The Japanese Ministry of Internal Affairs and Communications revealed in a recent report that 2/3 of cyber attacks in 2016 were aimed at Internet of Things (IoT) devices. This coupled with preparing for the 2020 Olympics, resulted in the Japenese Government passing a law to allow for penetration testing on citizens’ IoT devices.
This will form part of a survey from the National Institute of Information and Communications Technology (NICT). With Japan’s Ministry of Internal Affairs and Communications, the NICT will gather a list of unsecured devices and pass these onto the Internet Service Providers (ISP). Thereafter, authorities and ISPs will let individuals know the weaknesses they will need to remedy such as passwords. The NICT will test over 200 million IoT devices including cameras, appliances and routers.
IoT is a target for hackers
The rise in dependency on machines and the internet has led to the increase of the two being combined. Together it has become the internet of things. Most devices, from kitchen appliances to the refrigerator can now connect to the internet as a smart way to manage appliances. This provides benefits including the ability to maximise the use of data, providing a convenient and efficient service or lifestyle. With this in mind, passwords are the most common authentication procedure on these devices. A weak password will, therefore, allow for easy deployments of IoT and router botnets. These botnets can take over devices to cause disruption to devices’ services.
Testing is crucial
On the lead up to Olympic games, governments have in the past tested the IT infrastructure in attempts to mitigate chances of successful attacks. For example, Rio had carried out around 8000 testings with 400 flaws found in 125 of the tests susceptible to malware attacks. Attackers target the Olympics as it is a global event that catches the attention of many countries. It is also a platform with big opportunities for nation-state attackers to gain publicity and valuable information. It also provides a profitable advantage for cybercrime groups.

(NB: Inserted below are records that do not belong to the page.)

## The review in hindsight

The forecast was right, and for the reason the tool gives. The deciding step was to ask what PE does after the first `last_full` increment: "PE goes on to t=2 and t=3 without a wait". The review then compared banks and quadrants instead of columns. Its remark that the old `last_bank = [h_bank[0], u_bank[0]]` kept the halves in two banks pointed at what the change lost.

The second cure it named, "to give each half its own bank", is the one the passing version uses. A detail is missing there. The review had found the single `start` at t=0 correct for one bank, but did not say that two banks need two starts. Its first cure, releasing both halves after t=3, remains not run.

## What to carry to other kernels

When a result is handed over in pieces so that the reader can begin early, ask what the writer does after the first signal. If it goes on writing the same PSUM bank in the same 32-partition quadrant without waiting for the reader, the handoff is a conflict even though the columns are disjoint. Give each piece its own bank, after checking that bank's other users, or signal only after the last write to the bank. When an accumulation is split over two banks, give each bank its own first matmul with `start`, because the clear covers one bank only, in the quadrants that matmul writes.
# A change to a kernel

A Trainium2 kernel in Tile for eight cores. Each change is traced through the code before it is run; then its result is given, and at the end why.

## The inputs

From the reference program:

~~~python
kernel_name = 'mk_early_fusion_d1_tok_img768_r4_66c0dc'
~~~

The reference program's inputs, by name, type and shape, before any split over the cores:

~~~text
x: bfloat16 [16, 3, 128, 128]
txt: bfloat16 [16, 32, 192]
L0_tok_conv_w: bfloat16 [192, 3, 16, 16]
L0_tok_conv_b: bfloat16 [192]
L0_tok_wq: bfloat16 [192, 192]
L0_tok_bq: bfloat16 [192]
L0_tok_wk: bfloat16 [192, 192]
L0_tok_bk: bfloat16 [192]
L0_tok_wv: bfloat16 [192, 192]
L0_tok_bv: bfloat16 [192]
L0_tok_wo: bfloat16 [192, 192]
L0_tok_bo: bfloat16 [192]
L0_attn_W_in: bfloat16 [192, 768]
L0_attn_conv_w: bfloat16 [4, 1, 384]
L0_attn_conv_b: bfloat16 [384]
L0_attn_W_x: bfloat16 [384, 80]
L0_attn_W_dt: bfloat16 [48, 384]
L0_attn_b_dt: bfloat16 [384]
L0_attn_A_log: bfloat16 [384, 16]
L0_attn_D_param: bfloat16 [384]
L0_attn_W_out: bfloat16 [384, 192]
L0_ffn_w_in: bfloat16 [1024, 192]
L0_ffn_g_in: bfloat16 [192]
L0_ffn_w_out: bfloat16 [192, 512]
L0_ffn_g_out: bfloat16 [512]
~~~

The law passed by the Japanese government is crucial following past public events. Instances include the Pyeongchang Winter Olympics in South Korea. The malware, Olympic Destroyer, deployed in 2018 and affected internet and television services. Another instance is where the Ukrainian intelligence service reported Russian hackers attempted to use VPN Filter to disrupt broadcasts of the 2017 UEFA Champions League final. Other Olympic attacks include DDoS attacks on power systems at the 2012 London Olympics. Although successfully mitigating a majority of attacks, the Rio Olympics in 2016 succumbed to DDoS attacks. It eventually became the longest 500Gbps+ attack to date.
The project will start next month. Japan are using other measures to tackle threats posed to the 2020 Games with the use of facial recognition.